One of the most fascinating questions -- one worthy of a book -- must be why Osama Bin Laden chose to order his suicide airplanes into Manhattan rather than say, Beijing or Moscow. Both these nations have been campaigning against Muslims for centuries. And the answer, I suspect, lies in the "excited commands and shouts of glee form the Chinese on the soundtrack". Or the veritable rain of shells that fell on Grozny in the recent past or the vicious campaign that still rages through Chechnya today. Maybe Bin Laden attacked America because he knew how it would fight. In a mode where even prisoners in Guantanamo Bay could insist upon their Korans being handled with white gloves, while a large section of America's own media would condemn this treatment as too harsh.

Attack Beijing or Moscow? Any Chinese or Russian response to a Bin Laden attack would have gone as unreported as the Chinese reprisals of 1997 -- the year incidentally that Hongkong was returned to its motherland -- no need to raise any jitters about that. War by al-Qaeda against China or Russia would have been just kinetic war. One in which radical Islam would lose 100 men, women and children for every Chinese or Russian it killed. That was a losing proposition. What Osama needed was information war, one which would allow him to dish out propaganda instead of take losses, and that could only be started by attacking the United States of America. Western politics would do the rest. Only after the information war started was it feasible to extend the military campaign. Strange as it may seem September 11 was a necessary prelude to attacking the Chinese.

There are times when I am tempted to think that the Western Left is radical Islam's Ring of Power. And the brilliance of al-Qaeda's reliance on it as a force-multiplier is that the defeat of radical Islam must consequently come at the price of altering the structure of post-war Western politics itself. In a sense the Western Left has become a hostage to the current world crisis, and perhaps the only part of the Left that understands this are the signatories of the Euston Manifesto, who realized that al-Qaeda had already claimed its political soul: that unconciously, almost imperceptibly, the Left in uncritical embrace of any foe of America had come to align itself with the most brutal, obscurantist, repressive theocrats on the planet. And would conceivably share its fate with them.

But al-Qaeda's allies can only control events up to a point. Elemental forces are ranged against it. Chief among which is the sheer, simple brutality of countries like Putin's Russia and China. If a snapping point is reached, even the Left may not forever restrain the West. The end point of debasing the coin of information is absolute bankruptcy.

The Devil and the Details

The American Thinker notices that Time Magazine's article, "How to Leave Iraq" is illustrated with a picture of a helicopter pulling a Stars and Stripes "A" out of Iraq. It is pretty dramatic in artistic conception, the only fly in the ointment being that the image is that of a Russian helicopter, an Mi-24 Hind. American Thinker expresses a certain disappointment.

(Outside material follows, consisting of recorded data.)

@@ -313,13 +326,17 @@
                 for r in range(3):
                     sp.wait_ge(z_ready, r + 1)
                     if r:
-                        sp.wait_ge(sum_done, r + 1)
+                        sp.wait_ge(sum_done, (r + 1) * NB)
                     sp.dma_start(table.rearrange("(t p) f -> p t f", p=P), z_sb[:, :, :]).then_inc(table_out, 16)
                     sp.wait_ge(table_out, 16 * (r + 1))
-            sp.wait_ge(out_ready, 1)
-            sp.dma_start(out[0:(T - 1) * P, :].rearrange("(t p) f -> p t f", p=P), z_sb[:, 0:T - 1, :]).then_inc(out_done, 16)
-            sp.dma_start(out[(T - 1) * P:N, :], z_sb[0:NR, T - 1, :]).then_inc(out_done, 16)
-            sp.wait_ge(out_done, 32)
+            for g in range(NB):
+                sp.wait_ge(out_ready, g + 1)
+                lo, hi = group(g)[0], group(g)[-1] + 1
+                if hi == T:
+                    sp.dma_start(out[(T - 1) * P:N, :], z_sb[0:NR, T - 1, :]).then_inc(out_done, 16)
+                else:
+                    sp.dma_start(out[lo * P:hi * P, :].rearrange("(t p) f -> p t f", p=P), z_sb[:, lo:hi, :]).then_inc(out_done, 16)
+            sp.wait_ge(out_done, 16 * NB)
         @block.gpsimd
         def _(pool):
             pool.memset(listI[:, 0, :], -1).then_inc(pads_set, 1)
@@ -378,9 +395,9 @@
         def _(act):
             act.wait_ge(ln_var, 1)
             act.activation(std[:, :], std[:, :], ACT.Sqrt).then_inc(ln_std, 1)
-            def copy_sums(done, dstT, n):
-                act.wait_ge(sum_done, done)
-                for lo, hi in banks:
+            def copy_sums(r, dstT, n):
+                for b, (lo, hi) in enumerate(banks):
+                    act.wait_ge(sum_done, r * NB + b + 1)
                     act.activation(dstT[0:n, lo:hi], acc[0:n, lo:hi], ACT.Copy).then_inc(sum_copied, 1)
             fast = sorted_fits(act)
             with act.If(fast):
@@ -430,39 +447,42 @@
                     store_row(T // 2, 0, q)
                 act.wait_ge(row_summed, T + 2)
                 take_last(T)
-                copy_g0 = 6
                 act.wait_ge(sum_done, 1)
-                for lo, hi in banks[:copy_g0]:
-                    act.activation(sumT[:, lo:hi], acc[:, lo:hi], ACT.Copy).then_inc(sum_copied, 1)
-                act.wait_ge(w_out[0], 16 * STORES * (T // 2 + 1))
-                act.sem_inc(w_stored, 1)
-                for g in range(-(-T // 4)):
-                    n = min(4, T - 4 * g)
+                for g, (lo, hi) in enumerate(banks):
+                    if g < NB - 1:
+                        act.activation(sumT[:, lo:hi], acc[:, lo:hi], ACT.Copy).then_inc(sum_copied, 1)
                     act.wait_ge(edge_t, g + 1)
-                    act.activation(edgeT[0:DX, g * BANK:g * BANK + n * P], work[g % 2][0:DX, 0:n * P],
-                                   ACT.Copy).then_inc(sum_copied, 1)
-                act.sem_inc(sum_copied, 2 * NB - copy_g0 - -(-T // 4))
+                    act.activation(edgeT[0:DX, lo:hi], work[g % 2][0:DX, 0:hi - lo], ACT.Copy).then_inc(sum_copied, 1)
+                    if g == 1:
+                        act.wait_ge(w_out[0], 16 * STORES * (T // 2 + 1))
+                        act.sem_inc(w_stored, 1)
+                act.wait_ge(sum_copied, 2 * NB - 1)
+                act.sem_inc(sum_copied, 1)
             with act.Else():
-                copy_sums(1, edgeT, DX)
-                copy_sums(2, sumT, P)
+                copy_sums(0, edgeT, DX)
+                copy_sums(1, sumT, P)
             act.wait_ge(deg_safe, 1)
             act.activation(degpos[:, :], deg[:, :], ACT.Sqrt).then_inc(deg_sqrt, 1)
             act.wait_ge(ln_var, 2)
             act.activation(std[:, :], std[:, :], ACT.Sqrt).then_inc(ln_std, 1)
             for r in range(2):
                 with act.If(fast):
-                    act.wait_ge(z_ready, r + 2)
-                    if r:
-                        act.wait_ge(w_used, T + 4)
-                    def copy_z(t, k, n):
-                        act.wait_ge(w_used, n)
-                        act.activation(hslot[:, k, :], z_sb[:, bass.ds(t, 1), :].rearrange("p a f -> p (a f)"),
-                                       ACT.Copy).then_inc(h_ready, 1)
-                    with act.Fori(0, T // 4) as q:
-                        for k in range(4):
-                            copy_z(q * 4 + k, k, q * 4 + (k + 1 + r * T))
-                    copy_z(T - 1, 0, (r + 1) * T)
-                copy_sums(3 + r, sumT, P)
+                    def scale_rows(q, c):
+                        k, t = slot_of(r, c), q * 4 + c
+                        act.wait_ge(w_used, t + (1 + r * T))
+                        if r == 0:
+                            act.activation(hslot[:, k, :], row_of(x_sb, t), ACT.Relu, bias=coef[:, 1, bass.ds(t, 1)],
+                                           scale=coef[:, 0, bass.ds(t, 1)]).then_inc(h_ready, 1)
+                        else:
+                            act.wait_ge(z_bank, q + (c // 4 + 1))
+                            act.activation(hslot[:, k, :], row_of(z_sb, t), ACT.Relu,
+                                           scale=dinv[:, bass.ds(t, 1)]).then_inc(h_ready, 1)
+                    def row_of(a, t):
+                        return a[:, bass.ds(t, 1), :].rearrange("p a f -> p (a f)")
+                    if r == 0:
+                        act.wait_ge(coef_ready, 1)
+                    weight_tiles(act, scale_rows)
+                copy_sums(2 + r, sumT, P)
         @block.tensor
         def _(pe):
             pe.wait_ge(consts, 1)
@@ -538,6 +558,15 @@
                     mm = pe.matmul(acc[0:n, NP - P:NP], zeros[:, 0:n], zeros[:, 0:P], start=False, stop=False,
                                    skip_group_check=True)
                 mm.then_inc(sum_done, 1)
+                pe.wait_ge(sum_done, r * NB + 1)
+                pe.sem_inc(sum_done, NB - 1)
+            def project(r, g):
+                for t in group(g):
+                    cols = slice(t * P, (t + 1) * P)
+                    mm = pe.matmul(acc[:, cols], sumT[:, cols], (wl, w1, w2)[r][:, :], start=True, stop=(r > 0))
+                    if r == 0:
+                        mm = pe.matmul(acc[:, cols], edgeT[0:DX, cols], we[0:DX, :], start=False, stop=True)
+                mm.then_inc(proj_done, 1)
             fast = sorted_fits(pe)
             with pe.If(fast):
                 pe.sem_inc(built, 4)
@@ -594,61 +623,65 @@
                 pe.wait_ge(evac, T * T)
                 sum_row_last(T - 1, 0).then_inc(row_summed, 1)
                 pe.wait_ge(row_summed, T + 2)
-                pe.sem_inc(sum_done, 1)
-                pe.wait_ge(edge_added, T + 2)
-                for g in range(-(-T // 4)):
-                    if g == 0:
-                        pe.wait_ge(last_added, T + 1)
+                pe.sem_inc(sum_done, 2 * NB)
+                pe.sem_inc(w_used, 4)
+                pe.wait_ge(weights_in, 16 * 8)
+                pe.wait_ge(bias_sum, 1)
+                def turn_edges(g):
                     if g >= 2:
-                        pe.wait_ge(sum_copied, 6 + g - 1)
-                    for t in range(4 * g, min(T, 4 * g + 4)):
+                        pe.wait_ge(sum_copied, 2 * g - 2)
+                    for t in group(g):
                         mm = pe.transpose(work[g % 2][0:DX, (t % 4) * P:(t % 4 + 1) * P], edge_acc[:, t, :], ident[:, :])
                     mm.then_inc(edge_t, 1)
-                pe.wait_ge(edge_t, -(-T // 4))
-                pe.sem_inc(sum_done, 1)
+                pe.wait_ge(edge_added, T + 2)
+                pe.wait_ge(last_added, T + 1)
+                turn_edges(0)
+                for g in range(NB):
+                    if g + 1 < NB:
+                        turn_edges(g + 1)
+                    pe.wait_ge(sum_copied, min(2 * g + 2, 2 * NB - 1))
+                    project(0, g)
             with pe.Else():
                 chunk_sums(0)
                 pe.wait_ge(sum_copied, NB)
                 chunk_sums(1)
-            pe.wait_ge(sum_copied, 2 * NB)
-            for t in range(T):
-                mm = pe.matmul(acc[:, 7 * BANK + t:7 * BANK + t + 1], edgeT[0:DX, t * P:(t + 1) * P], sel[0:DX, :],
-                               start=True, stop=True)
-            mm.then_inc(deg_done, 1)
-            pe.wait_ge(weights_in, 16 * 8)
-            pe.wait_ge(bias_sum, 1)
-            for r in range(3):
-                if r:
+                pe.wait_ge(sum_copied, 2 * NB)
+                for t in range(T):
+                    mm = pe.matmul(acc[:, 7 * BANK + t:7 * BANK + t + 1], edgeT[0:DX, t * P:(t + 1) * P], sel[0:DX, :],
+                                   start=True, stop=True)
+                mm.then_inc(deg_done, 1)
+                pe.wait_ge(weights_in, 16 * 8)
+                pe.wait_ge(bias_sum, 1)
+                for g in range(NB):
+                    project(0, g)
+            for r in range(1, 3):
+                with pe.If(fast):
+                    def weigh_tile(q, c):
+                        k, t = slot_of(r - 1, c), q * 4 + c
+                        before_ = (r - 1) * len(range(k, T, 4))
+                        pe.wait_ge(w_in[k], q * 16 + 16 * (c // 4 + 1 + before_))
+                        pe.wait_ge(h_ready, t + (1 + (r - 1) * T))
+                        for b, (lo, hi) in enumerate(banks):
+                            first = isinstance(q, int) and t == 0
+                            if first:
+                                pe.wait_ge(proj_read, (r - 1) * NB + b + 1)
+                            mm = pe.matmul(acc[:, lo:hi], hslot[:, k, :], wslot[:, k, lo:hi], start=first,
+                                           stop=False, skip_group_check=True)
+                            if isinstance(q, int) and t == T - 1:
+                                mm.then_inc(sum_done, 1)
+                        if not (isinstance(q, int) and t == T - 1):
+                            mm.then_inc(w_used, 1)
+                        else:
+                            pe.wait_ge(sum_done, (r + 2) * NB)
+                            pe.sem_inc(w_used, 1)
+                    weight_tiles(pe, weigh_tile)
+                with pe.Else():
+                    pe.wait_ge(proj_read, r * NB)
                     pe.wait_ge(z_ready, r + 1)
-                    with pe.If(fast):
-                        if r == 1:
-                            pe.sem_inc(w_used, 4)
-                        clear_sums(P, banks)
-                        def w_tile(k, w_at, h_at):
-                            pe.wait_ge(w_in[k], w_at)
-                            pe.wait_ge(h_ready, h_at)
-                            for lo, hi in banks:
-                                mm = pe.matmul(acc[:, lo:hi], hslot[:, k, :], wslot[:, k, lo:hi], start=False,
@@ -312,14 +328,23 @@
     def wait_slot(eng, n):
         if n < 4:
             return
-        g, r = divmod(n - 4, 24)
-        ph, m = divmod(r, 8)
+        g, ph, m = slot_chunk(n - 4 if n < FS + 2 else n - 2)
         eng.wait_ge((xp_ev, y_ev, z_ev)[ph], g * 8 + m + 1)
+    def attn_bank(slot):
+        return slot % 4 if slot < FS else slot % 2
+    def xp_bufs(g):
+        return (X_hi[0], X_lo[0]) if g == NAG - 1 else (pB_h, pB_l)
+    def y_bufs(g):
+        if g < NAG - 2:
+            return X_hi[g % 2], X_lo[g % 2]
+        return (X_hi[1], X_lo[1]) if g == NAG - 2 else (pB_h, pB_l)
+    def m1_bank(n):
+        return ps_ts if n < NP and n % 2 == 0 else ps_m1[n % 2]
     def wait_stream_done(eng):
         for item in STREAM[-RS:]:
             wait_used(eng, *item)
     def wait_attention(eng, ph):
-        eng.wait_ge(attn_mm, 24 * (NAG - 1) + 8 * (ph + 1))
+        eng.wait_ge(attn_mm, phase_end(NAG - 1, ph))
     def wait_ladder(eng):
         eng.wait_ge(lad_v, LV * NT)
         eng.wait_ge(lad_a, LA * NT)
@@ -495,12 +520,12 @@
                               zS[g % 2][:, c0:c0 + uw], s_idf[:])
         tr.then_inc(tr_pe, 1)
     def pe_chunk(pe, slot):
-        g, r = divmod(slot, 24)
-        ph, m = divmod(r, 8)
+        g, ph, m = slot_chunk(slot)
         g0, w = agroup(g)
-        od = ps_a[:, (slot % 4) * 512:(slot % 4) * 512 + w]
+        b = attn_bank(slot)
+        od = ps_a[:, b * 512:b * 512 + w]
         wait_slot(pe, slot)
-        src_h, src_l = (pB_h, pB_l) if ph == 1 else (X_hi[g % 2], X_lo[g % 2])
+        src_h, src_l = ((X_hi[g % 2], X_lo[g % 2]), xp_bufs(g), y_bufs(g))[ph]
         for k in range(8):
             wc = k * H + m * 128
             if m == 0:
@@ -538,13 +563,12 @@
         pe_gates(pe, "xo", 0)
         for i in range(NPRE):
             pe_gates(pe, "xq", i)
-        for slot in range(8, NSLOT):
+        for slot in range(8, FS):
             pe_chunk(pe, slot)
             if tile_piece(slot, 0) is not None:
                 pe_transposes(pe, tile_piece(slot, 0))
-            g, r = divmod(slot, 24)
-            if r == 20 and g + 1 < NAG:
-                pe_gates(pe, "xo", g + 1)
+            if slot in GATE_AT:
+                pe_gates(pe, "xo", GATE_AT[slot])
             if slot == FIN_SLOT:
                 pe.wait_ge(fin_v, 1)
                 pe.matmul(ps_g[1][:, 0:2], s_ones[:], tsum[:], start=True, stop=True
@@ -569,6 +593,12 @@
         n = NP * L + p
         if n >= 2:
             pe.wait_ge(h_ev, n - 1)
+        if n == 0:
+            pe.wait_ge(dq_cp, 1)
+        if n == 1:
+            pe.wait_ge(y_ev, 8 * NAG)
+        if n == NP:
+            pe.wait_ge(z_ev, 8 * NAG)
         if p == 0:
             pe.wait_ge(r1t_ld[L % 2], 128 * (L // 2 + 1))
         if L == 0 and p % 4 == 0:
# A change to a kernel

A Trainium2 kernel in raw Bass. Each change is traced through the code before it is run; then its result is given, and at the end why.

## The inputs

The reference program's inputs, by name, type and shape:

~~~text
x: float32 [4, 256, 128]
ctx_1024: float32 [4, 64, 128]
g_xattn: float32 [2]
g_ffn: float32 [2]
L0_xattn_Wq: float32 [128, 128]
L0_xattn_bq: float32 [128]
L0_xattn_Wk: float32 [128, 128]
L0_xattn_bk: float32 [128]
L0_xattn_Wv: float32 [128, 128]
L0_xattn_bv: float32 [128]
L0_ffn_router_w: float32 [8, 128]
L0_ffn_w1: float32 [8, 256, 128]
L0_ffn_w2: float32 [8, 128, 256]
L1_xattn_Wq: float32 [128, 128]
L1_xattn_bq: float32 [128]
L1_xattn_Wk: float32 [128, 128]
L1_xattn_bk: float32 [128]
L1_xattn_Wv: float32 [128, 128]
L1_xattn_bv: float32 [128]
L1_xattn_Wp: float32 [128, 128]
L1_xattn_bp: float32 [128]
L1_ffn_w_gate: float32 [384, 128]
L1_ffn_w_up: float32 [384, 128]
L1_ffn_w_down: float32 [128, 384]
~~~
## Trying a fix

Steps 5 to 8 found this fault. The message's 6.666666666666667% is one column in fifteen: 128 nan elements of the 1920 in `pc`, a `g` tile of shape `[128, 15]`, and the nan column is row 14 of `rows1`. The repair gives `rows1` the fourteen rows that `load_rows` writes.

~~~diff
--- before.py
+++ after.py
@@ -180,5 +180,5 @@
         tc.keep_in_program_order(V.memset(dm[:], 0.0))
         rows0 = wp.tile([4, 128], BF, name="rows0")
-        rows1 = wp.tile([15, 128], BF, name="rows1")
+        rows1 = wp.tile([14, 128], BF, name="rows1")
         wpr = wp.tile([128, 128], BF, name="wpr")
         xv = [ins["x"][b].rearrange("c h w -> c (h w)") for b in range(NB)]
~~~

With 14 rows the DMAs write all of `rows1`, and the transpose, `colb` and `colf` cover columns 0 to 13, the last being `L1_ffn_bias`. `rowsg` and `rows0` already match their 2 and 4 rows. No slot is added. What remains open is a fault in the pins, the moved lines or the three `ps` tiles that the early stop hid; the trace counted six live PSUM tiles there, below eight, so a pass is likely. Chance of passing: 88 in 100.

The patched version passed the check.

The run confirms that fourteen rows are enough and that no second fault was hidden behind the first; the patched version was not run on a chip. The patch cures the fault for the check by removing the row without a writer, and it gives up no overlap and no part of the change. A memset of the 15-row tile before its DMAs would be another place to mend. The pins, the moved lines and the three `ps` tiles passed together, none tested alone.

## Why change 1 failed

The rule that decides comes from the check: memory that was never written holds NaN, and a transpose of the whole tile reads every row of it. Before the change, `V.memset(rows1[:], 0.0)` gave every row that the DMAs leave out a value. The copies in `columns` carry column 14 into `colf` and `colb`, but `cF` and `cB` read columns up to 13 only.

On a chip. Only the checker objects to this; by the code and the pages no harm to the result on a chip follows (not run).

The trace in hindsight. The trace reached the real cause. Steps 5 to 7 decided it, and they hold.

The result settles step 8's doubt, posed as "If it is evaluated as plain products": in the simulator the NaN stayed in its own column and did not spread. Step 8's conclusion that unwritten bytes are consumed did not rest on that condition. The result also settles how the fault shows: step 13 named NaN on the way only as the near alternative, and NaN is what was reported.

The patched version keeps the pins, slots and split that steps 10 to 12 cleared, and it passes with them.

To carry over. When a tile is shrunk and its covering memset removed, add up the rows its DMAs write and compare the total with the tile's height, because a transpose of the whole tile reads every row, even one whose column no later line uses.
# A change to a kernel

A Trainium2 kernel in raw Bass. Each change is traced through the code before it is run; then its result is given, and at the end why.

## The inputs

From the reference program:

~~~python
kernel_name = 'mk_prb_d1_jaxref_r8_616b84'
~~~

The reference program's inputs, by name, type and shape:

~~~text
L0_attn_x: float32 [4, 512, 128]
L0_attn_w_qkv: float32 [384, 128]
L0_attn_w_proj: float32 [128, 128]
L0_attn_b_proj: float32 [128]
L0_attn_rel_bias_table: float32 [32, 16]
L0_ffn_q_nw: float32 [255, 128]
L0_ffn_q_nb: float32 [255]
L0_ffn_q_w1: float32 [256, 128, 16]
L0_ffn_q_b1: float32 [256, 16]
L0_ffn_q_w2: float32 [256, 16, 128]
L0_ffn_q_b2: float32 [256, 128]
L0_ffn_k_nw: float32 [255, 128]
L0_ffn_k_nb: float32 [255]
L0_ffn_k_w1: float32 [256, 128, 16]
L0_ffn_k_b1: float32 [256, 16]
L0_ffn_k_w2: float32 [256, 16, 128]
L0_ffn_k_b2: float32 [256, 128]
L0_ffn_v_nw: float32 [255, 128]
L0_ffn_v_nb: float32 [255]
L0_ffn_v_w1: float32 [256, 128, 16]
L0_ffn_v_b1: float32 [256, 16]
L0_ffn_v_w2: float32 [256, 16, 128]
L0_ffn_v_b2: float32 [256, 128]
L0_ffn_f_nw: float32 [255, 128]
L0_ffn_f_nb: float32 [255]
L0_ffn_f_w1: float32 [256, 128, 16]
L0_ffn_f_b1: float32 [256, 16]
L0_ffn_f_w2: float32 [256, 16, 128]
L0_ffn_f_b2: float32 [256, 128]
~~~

Accompanying TIME/CNN's current online article by Michael Duffy entitled, "How to leave Iraq," and reportedly on the cover of the TIME print edition, is an illustration graphically demonstrating how limited these so-called news organizations' knowledge of the American military happens to be. The "last helicopter out" a vision harking back to Vietnam and beloved of the Mainstream Media, in this case just happens to be Russian, an MI-24 Hind gunship, according to the folks over at Blackfive, a leading milblog where contributors tend to know what they are talking about when it comes to things military, unlike the mainstream Media weenies.



The blooper is no big deal in itself. But I suspect it comes from the same circles where all tracked vehicles are known as "tanks", all automatic rifles are described as "machineguns", all aerial ordnance is described as "cluster bombs" and the general idea of warfare is one in which stupid, yelling men advance shooting from the hip at everything that moves. Amazingly enough none of these shortcomings in knowledge are regarded as disqualifying anyone from discoursing on grand strategic concepts -- which is what the Time article is about.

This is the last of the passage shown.